Reproduce all of the data, making sure that no line differs from the original.

--------------------------------

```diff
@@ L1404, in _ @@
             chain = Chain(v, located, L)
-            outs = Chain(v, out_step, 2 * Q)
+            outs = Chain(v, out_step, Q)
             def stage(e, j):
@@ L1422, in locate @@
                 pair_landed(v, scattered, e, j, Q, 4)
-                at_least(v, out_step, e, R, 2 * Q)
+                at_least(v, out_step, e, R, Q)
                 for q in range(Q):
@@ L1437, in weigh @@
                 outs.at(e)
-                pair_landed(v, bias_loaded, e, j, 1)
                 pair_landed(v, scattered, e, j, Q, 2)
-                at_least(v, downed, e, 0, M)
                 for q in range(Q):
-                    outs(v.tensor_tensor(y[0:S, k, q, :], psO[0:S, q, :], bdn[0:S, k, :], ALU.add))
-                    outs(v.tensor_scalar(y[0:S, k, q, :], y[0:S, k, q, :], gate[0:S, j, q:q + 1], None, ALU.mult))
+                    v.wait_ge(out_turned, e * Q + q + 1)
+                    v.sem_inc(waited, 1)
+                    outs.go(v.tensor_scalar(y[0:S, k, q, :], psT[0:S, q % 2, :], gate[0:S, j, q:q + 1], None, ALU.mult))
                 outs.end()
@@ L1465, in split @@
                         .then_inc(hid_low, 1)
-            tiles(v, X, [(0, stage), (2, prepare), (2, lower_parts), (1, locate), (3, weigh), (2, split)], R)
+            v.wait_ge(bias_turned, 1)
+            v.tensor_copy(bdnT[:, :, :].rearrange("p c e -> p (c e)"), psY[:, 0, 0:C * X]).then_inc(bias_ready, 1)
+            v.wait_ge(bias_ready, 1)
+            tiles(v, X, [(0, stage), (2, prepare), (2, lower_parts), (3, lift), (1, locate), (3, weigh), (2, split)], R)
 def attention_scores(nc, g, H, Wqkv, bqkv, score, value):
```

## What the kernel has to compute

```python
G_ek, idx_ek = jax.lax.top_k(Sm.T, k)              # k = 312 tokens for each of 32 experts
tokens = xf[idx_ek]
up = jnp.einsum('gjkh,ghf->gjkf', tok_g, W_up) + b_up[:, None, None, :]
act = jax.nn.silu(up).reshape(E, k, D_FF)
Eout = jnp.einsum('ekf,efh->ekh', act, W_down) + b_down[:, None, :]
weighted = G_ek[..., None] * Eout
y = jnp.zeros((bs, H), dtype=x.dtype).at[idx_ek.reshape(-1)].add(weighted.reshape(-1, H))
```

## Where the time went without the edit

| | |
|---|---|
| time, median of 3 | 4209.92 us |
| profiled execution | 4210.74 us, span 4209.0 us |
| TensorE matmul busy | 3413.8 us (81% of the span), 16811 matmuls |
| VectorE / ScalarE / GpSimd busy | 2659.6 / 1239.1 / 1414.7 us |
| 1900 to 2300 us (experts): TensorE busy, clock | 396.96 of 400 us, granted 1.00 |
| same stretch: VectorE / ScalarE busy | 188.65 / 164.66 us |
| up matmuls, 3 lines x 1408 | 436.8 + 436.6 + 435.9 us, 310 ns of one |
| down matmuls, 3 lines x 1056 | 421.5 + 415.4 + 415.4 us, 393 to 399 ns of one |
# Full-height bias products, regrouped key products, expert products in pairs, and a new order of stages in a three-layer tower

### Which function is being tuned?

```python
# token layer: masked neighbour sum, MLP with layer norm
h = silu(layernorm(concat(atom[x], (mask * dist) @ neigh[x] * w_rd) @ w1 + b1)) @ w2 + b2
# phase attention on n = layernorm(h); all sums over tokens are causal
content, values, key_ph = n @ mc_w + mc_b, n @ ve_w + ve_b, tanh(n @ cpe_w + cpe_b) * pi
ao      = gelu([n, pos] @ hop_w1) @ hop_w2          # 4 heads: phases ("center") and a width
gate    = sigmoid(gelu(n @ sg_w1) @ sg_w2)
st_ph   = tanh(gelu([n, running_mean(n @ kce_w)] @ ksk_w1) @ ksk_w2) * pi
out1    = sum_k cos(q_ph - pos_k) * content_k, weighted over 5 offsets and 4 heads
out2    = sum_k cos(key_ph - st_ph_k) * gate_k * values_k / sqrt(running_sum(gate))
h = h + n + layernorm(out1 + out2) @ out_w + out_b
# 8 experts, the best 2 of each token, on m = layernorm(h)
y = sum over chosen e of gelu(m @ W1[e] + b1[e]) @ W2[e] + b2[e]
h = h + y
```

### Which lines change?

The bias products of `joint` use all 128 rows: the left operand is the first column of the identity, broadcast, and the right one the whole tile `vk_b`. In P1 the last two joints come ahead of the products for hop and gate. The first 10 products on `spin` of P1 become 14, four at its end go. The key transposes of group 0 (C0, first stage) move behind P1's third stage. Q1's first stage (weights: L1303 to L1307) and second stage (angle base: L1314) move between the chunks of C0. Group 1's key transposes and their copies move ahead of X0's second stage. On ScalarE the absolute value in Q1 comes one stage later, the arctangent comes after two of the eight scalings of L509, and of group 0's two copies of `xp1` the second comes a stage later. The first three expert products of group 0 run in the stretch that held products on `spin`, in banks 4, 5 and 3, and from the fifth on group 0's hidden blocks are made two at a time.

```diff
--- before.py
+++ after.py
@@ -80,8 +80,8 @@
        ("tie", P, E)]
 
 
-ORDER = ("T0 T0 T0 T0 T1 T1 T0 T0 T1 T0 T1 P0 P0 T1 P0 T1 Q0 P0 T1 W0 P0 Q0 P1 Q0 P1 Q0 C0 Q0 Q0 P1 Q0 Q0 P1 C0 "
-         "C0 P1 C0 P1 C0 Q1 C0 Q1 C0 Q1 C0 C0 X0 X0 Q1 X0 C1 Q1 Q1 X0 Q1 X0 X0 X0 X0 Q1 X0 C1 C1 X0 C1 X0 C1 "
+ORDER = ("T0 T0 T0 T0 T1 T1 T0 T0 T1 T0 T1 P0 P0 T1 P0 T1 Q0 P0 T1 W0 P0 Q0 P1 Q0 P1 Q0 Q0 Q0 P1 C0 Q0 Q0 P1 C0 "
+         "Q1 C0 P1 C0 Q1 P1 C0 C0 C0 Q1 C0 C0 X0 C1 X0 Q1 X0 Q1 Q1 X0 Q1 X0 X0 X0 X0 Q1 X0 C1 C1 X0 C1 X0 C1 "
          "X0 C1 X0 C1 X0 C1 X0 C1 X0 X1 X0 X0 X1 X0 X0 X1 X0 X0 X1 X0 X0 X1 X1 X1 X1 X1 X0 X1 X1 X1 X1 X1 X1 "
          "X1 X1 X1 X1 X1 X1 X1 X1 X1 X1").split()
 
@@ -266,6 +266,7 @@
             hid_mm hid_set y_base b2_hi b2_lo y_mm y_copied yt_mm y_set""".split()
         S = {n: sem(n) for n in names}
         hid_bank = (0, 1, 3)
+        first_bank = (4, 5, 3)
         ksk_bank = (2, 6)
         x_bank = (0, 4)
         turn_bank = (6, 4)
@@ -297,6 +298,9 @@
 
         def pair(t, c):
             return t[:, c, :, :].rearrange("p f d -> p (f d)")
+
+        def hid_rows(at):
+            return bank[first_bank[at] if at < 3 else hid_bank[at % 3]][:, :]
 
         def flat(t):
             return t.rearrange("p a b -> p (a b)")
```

--------------------------------

RESULT OF THIS TASK:
```diff
@@ L1404, in _ @@
             chain = Chain(v, located, L)
-            outs = Chain(v, out_step, 2 * Q)
+            outs = Chain(v, out_step, Q)
             def stage(e, j):
@@ L1422, in locate @@
                 pair_landed(v, scattered, e, j, Q, 4)
-                at_least(v, out_step, e, R, 2 * Q)
+                at_least(v, out_step, e, R, Q)
                 for q in range(Q):
@@ L1437, in weigh @@
                 outs.at(e)
-                pair_landed(v, bias_loaded, e, j, 1)
                 pair_landed(v, scattered, e, j, Q, 2)
-                at_least(v, downed, e, 0, M)
                 for q in range(Q):
-                    outs(v.tensor_tensor(y[0:S, k, q, :], psO[0:S, q, :], bdn[0:S, k, :], ALU.add))
-                    outs(v.tensor_scalar(y[0:S, k, q, :], y[0:S, k, q, :], gate[0:S, j, q:q + 1], None, ALU.mult))
+                    v.wait_ge(out_turned, e * Q + q + 1)
+                    v.sem_inc(waited, 1)
+                    outs.go(v.tensor_scalar(y[0:S, k, q, :], psT[0:S, q % 2, :], gate[0:S, j, q:q + 1], None, ALU.mult))
                 outs.end()
@@ L1465, in split @@
                         .then_inc(hid_low, 1)
-            tiles(v, X, [(0, stage), (2, prepare), (2, lower_parts), (1, locate), (3, weigh), (2, split)], R)
+            v.wait_ge(bias_turned, 1)
+            v.tensor_copy(bdnT[:, :, :].rearrange("p c e -> p (c e)"), psY[:, 0, 0:C * X]).then_inc(bias_ready, 1)
+            v.wait_ge(bias_ready, 1)
+            tiles(v, X, [(0, stage), (2, prepare), (2, lower_parts), (3, lift), (1, locate), (3, weigh), (2, split)], R)
 def attention_scores(nc, g, H, Wqkv, bqkv, score, value):
```

## What the kernel has to compute

```python
G_ek, idx_ek = jax.lax.top_k(Sm.T, k)              # k = 312 tokens for each of 32 experts
tokens = xf[idx_ek]
up = jnp.einsum('gjkh,ghf->gjkf', tok_g, W_up) + b_up[:, None, None, :]
act = jax.nn.silu(up).reshape(E, k, D_FF)
Eout = jnp.einsum('ekf,efh->ekh', act, W_down) + b_down[:, None, :]
weighted = G_ek[..., None] * Eout
y = jnp.zeros((bs, H), dtype=x.dtype).at[idx_ek.reshape(-1)].add(weighted.reshape(-1, H))
```

## Where the time went without the edit

| | |
|---|---|
| time, median of 3 | 4209.92 us |
| profiled execution | 4210.74 us, span 4209.0 us |
| TensorE matmul busy | 3413.8 us (81% of the span), 16811 matmuls |
| VectorE / ScalarE / GpSimd busy | 2659.6 / 1239.1 / 1414.7 us |
| 1900 to 2300 us (experts): TensorE busy, clock | 396.96 of 400 us, granted 1.00 |
| same stretch: VectorE / ScalarE busy | 188.65 / 164.66 us |
| up matmuls, 3 lines x 1408 | 436.8 + 436.6 + 435.9 us, 310 ns of one |
| down matmuls, 3 lines x 1056 | 421.5 + 415.4 + 415.4 us, 393 to 399 ns of one |
# Full-height bias products, regrouped key products, expert products in pairs, and a new order of stages in a three-layer tower

### Which function is being tuned?

```python
# token layer: masked neighbour sum, MLP with layer norm
h = silu(layernorm(concat(atom[x], (mask * dist) @ neigh[x] * w_rd) @ w1 + b1)) @ w2 + b2
# phase attention on n = layernorm(h); all sums over tokens are causal
content, values, key_ph = n @ mc_w + mc_b, n @ ve_w + ve_b, tanh(n @ cpe_w + cpe_b) * pi
ao      = gelu([n, pos] @ hop_w1) @ hop_w2          # 4 heads: phases ("center") and a width
gate    = sigmoid(gelu(n @ sg_w1) @ sg_w2)
st_ph   = tanh(gelu([n, running_mean(n @ kce_w)] @ ksk_w1) @ ksk_w2) * pi
out1    = sum_k cos(q_ph - pos_k) * content_k, weighted over 5 offsets and 4 heads
out2    = sum_k cos(key_ph - st_ph_k) * gate_k * values_k / sqrt(running_sum(gate))
h = h + n + layernorm(out1 + out2) @ out_w + out_b
# 8 experts, the best 2 of each token, on m = layernorm(h)
y = sum over chosen e of gelu(m @ W1[e] + b1[e]) @ W2[e] + b2[e]
h = h + y
```

### Which lines change?

The bias products of `joint` use all 128 rows: the left operand is the first column of the identity, broadcast, and the right one the whole tile `vk_b`. In P1 the last two joints come ahead of the products for hop and gate. The first 10 products on `spin` of P1 become 14, four at its end go. The key transposes of group 0 (C0, first stage) move behind P1's third stage. Q1's first stage (weights: L1303 to L1307) and second stage (angle base: L1314) move between the chunks of C0. Group 1's key transposes and their copies move ahead of X0's second stage. On ScalarE the absolute value in Q1 comes one stage later, the arctangent comes after two of the eight scalings of L509, and of group 0's two copies of `xp1` the second comes a stage later. The first three expert products of group 0 run in the stretch that held products on `spin`, in banks 4, 5 and 3, and from the fifth on group 0's hidden blocks are made two at a time.

```diff
--- before.py
+++ after.py
@@ -80,8 +80,8 @@
        ("tie", P, E)]
 
 
-ORDER = ("T0 T0 T0 T0 T1 T1 T0 T0 T1 T0 T1 P0 P0 T1 P0 T1 Q0 P0 T1 W0 P0 Q0 P1 Q0 P1 Q0 C0 Q0 Q0 P1 Q0 Q0 P1 C0 "
-         "C0 P1 C0 P1 C0 Q1 C0 Q1 C0 Q1 C0 C0 X0 X0 Q1 X0 C1 Q1 Q1 X0 Q1 X0 X0 X0 X0 Q1 X0 C1 C1 X0 C1 X0 C1 "
+ORDER = ("T0 T0 T0 T0 T1 T1 T0 T0 T1 T0 T1 P0 P0 T1 P0 T1 Q0 P0 T1 W0 P0 Q0 P1 Q0 P1 Q0 Q0 Q0 P1 C0 Q0 Q0 P1 C0 "
+         "Q1 C0 P1 C0 Q1 P1 C0 C0 C0 Q1 C0 C0 X0 C1 X0 Q1 X0 Q1 Q1 X0 Q1 X0 X0 X0 X0 Q1 X0 C1 C1 X0 C1 X0 C1 "
          "X0 C1 X0 C1 X0 C1 X0 C1 X0 X1 X0 X0 X1 X0 X0 X1 X0 X0 X1 X0 X0 X1 X1 X1 X1 X1 X0 X1 X1 X1 X1 X1 X1 "
          "X1 X1 X1 X1 X1 X1 X1 X1 X1 X1").split()
 
@@ -266,6 +266,7 @@
             hid_mm hid_set y_base b2_hi b2_lo y_mm y_copied yt_mm y_set""".split()
         S = {n: sem(n) for n in names}
         hid_bank = (0, 1, 3)
+        first_bank = (4, 5, 3)
         ksk_bank = (2, 6)
         x_bank = (0, 4)
         turn_bank = (6, 4)
@@ -297,6 +298,9 @@
 
         def pair(t, c):
             return t[:, c, :, :].rearrange("p f d -> p (f d)")
+
+        def hid_rows(at):
+            return bank[first_bank[at] if at < 3 else hid_bank[at % 3]][:, :]
 
         def flat(t):
             return t.rearrange("p a b -> p (a b)")
```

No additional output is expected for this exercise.